手を振って僕を見送る雪乃に微笑みながら僕は教室を後にする。

「ああ……頑張ってくれよ……雪乃…」

リサを会長の座から落とす役は決まったが、もうちょっと人が欲しいな……さて、どうするか。

「ん…あれは…」

廊下を歩いていると、栗毛の女子生徒が小柄な男子生徒に対して詰め寄っていた。

(またか……)

僕は呆れる様に溜め息を吐くと、その二人に近付く。

「あ……鈴夢君……」

僕に気が付いた男子生徒……佐々木孝太郎はまるで助けを求める様な表情で僕を見つめる。それを察知した僕は彼に詰め寄っていた女子生徒……松永奈々の方に顔を向け、話しかける。

「どうしました松永先輩……何やら孝太郎君に詰め寄ってみたいですが?」
「別に…彼の生徒会での活動に対してちょっと指導をしてただけよ」

僕より一学年上の松永先輩はキッと僕の方を睨み付けながらも冷静な口調で答える。

「おや、新人の指導なら僕達はちゃんとやっていますけど…?」
「そうかしら?いつもあなた達生徒会は忙しそうだから新人を教育している様には見えなかったわ。とにかく、教えたい事も言ったし私は帰るわね…」

松永先輩は僕に向かってフンと鼻を鳴らすとこの場から立ち去る様に歩き出す。

(指導、ね…)

僕は苦笑しながら彼女の後ろ姿を冷ややかな目で眺める。全く…前『生徒会長』も落ちぶれたものだ。
彼女はかつてこの学園の生徒会長でアイドル的存在だった…本来なら彼女が会長を続投してもおかしくはなかったが、リサが生徒会長に当選した事により彼女はただの一生徒に成り下がってしまう事になる。
ま、僕も悪いんですけどね。

僕は松永先輩の姿が消えた事を確認すると孝太郎に顔を向けた。孝太郎は目に涙を浮かべながら僕に頭を下げる。

「大丈夫かな孝太郎君?君も大変だね…」
「うん、大丈夫…ありがとう鈴夢君。…平気だよ、こういうのは…もう慣れているから」

孝太郎はため息を吐いて悲しそうに顔を俯ける。彼は女子にからかわれたり、ひどい振る舞いを受ける事が多い。
原因は彼の外見と性格にあるだろう。僕も小柄な方だけど彼は僕よりもさらに小さい。そして弱気で臆病な性格と、まさにいじめられる素質が盛り沢山だ。

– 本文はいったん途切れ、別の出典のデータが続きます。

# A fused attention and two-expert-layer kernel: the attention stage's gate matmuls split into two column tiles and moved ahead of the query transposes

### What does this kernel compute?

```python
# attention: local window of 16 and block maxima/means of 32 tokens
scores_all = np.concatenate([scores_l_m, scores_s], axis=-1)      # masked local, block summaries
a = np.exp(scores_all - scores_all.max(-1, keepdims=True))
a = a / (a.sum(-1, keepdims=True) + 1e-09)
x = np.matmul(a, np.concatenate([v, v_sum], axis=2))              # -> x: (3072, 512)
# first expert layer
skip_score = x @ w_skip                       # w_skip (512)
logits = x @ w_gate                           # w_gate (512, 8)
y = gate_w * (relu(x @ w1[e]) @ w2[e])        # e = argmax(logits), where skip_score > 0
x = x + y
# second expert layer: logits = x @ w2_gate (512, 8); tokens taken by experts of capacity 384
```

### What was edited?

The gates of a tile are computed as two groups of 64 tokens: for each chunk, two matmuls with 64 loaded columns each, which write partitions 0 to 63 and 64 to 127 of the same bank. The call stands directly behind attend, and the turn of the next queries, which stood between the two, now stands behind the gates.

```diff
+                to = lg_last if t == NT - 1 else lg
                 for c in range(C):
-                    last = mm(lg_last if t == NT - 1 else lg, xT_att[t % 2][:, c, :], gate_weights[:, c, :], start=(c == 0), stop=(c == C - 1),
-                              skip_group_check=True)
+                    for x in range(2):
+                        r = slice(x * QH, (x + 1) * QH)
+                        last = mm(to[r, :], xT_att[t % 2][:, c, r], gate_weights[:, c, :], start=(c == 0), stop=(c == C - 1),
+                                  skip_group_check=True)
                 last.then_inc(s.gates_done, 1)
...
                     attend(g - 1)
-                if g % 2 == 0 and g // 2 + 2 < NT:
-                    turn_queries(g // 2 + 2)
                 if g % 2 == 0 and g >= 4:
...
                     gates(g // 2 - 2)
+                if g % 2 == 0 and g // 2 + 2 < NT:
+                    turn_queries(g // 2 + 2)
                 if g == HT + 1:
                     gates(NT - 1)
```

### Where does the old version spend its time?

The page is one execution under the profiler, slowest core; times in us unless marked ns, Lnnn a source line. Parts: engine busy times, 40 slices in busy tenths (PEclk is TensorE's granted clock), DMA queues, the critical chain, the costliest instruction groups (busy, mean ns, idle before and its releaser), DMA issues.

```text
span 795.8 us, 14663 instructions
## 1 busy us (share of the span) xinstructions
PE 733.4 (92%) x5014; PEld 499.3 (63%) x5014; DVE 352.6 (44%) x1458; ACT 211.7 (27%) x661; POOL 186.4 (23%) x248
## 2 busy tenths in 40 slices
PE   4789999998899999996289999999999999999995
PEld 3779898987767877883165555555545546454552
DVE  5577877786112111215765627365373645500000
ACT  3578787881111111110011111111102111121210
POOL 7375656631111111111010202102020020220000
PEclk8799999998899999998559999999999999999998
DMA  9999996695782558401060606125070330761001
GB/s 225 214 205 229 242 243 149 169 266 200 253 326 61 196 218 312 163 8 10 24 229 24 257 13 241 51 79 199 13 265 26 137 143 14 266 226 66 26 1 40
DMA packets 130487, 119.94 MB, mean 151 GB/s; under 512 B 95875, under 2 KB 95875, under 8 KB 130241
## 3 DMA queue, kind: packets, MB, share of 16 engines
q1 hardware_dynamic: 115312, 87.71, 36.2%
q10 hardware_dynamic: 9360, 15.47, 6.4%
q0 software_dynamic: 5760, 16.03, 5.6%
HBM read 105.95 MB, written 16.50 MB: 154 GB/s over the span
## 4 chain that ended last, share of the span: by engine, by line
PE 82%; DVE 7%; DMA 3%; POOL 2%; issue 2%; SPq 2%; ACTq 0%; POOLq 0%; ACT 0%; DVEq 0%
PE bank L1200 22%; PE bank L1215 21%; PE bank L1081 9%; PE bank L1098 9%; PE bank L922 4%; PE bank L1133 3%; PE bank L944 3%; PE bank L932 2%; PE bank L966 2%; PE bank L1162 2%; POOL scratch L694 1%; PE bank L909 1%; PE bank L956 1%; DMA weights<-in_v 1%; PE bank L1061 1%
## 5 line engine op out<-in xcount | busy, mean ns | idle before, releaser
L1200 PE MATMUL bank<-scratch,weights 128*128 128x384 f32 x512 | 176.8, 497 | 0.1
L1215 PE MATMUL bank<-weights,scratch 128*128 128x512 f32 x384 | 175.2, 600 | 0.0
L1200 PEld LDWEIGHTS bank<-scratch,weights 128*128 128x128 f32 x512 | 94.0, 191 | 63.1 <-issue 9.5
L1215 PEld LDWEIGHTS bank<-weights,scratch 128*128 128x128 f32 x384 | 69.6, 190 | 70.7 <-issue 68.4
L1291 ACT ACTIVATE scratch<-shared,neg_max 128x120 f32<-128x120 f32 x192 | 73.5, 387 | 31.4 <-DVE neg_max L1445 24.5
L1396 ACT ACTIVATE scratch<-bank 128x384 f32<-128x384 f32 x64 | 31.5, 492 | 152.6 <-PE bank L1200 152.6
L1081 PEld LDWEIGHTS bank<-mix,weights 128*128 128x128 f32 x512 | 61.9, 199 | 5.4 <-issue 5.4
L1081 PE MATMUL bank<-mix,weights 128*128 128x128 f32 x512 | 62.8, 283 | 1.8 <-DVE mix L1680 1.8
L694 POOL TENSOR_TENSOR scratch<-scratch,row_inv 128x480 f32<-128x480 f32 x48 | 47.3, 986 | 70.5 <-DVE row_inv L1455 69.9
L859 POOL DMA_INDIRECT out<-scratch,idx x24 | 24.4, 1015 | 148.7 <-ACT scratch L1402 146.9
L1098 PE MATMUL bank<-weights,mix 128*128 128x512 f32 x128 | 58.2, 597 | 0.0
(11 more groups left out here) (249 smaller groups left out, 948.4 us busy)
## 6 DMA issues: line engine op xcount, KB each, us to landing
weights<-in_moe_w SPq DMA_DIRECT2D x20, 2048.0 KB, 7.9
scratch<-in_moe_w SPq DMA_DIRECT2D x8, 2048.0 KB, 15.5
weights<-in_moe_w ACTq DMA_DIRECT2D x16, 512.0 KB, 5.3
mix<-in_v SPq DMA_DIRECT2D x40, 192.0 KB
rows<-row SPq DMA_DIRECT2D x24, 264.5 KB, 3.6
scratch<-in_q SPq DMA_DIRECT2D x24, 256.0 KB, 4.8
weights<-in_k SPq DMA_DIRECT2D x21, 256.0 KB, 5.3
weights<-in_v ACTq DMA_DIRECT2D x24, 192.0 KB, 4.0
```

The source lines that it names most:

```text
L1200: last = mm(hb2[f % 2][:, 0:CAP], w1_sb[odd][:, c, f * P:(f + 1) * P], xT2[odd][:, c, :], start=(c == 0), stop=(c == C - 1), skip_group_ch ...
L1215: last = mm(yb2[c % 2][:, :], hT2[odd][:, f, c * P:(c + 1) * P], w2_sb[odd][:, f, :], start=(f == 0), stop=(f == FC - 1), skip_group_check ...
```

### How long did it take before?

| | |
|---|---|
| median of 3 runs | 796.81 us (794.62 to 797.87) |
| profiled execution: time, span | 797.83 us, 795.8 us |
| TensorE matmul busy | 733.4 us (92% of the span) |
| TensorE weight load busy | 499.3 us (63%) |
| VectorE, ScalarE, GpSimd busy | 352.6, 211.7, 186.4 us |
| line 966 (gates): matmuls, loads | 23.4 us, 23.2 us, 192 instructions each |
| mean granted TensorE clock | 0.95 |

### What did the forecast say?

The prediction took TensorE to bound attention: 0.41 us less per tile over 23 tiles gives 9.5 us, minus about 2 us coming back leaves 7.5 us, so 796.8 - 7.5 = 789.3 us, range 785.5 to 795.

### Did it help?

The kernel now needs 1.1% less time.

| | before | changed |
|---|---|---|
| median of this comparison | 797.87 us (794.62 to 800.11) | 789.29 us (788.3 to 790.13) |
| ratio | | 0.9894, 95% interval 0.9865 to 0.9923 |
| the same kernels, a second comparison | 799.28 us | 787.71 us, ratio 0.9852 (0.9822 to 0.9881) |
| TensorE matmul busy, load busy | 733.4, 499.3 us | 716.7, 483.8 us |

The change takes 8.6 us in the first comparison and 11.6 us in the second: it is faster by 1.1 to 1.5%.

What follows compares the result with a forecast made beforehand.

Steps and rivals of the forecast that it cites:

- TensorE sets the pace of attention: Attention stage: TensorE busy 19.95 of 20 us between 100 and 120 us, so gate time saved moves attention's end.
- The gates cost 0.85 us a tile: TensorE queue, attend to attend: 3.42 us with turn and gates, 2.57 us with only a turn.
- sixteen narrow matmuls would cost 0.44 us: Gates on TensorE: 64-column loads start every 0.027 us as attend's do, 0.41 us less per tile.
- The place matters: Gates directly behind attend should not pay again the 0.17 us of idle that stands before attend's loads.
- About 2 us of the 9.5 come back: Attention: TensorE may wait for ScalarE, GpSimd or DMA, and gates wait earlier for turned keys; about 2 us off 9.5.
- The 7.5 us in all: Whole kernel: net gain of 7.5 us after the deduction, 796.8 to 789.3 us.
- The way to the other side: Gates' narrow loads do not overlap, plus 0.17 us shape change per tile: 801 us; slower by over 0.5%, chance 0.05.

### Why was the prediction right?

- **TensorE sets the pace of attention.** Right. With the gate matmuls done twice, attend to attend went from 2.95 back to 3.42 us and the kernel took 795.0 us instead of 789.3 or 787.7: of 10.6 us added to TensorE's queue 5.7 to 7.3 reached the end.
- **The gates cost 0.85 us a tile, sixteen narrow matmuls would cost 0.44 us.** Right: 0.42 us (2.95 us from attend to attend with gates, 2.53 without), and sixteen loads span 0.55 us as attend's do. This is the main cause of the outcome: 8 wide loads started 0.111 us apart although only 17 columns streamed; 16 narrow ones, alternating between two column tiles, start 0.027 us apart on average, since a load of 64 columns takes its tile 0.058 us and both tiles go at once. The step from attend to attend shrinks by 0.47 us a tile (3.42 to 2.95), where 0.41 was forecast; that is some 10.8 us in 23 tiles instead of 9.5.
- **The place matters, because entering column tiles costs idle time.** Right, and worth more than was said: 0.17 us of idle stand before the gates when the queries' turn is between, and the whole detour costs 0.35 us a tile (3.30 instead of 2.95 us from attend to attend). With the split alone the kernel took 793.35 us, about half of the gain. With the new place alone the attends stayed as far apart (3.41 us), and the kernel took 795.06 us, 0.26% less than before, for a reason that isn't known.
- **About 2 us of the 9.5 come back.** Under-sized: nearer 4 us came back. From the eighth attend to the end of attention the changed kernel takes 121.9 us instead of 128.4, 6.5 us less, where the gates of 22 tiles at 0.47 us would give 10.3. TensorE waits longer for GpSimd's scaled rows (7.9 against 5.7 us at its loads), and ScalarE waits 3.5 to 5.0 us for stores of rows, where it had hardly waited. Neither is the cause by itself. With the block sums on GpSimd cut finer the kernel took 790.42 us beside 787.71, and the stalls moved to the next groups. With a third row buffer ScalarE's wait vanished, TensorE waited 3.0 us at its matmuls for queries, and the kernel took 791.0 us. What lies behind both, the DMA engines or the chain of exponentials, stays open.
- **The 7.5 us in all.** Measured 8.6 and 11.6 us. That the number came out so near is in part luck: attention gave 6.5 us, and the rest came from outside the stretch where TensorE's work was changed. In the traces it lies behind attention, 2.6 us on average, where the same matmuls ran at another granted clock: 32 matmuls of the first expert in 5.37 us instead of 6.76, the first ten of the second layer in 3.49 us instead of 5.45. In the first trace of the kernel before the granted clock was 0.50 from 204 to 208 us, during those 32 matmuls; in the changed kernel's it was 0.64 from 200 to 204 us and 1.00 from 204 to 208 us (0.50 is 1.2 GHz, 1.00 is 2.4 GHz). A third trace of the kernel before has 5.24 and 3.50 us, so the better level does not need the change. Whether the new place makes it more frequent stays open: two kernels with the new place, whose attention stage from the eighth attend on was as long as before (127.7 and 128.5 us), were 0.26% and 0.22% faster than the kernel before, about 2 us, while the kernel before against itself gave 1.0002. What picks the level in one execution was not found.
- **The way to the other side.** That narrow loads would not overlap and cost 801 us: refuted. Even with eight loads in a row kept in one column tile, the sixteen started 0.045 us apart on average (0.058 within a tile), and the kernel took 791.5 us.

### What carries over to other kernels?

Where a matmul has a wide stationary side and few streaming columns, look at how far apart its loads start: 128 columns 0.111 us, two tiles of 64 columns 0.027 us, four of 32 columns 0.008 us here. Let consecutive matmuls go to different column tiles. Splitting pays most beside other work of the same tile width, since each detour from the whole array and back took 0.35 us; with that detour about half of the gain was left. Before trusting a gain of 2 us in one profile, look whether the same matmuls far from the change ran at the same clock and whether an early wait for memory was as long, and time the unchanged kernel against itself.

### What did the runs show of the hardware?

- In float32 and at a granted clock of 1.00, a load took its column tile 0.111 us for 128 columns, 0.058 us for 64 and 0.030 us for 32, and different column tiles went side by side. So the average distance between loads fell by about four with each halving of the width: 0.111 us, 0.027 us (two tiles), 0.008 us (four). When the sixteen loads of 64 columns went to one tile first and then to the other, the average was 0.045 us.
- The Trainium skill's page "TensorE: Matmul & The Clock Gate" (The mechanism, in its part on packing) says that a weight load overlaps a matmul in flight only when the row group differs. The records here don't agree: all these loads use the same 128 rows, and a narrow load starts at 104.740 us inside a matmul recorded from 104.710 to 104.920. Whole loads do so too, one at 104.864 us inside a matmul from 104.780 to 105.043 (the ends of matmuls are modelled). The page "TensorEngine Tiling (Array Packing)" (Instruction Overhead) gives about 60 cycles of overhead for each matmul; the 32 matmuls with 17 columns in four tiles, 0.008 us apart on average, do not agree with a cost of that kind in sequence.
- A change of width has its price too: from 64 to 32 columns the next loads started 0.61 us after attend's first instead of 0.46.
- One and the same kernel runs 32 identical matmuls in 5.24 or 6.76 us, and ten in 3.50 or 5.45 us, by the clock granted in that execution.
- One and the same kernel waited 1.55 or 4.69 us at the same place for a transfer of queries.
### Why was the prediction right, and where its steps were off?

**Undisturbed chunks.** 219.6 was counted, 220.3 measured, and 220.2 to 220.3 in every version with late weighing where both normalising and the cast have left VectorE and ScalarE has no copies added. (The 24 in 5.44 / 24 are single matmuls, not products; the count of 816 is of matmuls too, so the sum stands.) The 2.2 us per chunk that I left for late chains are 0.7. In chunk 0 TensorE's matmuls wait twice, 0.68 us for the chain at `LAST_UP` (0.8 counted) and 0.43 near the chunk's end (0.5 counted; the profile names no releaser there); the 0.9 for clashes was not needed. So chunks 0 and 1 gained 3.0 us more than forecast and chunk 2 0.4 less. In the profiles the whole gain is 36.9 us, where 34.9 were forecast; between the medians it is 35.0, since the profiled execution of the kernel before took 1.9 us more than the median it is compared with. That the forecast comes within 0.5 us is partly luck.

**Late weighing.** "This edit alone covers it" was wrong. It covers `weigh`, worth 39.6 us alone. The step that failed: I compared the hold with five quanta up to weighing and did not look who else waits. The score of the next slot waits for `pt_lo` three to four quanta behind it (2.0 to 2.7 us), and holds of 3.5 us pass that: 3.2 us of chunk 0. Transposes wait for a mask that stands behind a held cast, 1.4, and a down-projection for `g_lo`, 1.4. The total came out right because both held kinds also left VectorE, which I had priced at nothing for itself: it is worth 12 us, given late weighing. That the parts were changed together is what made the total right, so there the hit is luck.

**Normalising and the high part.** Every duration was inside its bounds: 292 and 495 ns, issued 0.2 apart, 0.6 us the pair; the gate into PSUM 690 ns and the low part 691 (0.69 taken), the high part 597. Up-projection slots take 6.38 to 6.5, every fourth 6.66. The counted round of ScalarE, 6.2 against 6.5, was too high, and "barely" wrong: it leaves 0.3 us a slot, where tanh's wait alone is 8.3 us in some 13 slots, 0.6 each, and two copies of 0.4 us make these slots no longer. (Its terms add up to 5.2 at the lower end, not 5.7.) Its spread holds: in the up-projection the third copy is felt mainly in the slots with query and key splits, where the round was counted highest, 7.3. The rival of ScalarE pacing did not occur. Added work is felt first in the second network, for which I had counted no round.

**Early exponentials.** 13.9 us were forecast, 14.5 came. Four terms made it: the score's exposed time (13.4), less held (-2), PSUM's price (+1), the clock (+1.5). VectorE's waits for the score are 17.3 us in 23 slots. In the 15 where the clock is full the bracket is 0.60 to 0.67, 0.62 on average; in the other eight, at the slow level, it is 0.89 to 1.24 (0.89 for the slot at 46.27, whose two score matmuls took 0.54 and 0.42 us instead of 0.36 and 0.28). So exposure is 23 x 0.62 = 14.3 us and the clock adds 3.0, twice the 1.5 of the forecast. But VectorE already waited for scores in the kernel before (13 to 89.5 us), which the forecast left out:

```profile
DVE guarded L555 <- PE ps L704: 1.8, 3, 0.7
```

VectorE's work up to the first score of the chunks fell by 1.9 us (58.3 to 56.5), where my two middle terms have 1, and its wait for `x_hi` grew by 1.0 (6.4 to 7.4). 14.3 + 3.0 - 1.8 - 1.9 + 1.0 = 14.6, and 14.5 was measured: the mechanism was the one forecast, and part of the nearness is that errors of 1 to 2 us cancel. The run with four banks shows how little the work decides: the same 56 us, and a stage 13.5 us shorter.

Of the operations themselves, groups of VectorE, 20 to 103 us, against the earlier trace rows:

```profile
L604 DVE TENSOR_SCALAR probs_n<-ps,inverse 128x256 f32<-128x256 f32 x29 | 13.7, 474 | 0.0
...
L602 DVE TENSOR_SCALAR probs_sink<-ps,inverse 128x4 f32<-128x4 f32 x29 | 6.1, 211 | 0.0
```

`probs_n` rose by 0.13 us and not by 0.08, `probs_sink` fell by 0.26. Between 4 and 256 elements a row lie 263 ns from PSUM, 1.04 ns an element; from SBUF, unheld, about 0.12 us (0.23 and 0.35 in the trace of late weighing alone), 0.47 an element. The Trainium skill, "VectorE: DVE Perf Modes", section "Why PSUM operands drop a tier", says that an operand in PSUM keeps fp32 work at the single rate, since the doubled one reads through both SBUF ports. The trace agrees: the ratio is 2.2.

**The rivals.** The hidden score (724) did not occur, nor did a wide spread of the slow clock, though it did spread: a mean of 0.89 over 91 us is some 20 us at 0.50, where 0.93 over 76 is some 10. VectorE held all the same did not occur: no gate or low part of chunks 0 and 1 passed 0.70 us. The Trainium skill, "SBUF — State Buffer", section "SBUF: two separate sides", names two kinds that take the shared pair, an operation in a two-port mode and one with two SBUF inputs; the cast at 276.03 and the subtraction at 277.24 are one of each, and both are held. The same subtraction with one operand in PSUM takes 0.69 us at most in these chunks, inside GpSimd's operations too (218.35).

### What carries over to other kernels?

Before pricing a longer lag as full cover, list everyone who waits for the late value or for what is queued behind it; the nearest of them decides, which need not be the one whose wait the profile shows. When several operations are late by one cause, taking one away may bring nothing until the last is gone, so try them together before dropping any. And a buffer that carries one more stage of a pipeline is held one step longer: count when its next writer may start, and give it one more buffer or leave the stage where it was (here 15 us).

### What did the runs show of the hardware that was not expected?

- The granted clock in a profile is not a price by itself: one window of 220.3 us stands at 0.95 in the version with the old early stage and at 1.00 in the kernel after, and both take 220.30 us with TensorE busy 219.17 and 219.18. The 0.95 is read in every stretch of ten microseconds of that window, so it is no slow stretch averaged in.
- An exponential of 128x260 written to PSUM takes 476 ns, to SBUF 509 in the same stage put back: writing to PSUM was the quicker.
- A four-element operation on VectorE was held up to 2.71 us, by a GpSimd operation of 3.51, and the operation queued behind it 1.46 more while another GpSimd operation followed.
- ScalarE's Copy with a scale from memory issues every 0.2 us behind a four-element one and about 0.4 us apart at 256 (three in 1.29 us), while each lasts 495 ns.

「それにしても松永先輩もひどいよね、いつも孝太郎君に怒ってさ」
「……仕方ないよ。先輩はボクが生徒会でやっていける様に教えてくれているんだから…」

どうやら孝太郎は松永先輩は自分のために厳しく言っているんだと思っているみたいだ。でも僕は知っている…それは全くの嘘だって事を。
松永奈々は自分の鬱憤を晴らすために孝太郎に八つ当たりしているだけで何かを教えるつもりなんか全然ない。
彼女は今の生徒会と自分を蹴落としたリサに対して強い不満を持っている。その不満を晴らすために生徒会で一番力のない新人の孝太郎に指導と称したいじめを行っているだけの話だ。

孝太郎をいじめる事で生徒会に復讐しているつもりなんだろう、実に哀れな女だ。
結局、松永奈々もリサと同じくプライドだけが高い愚か者だった訳だ……本当にこの学園は人材不足だよね。
もっとも、優秀な人間が少なかったおかげで生徒会の権力を強める事が出来たんだが。
どちらにしろ彼女にもいずれ制裁を与える必要がある……新人とはいえ生徒の会員である孝太郎に対し嫌がらせをするという事は我々生徒会を馬鹿にしているという事だ。
それに松永先輩がいずれ生徒会の脅威になる可能性があるからだ。
元会長という事もあって彼女を慕う生徒も少なからず多い、そんな彼女がその者達を掻き集めて今の生徒会に対して反逆するやもしれない。
まぁ、今の所はそんな話を聞かないしリサを粛清した後でゆっくりと制裁を与えても構わないだろう。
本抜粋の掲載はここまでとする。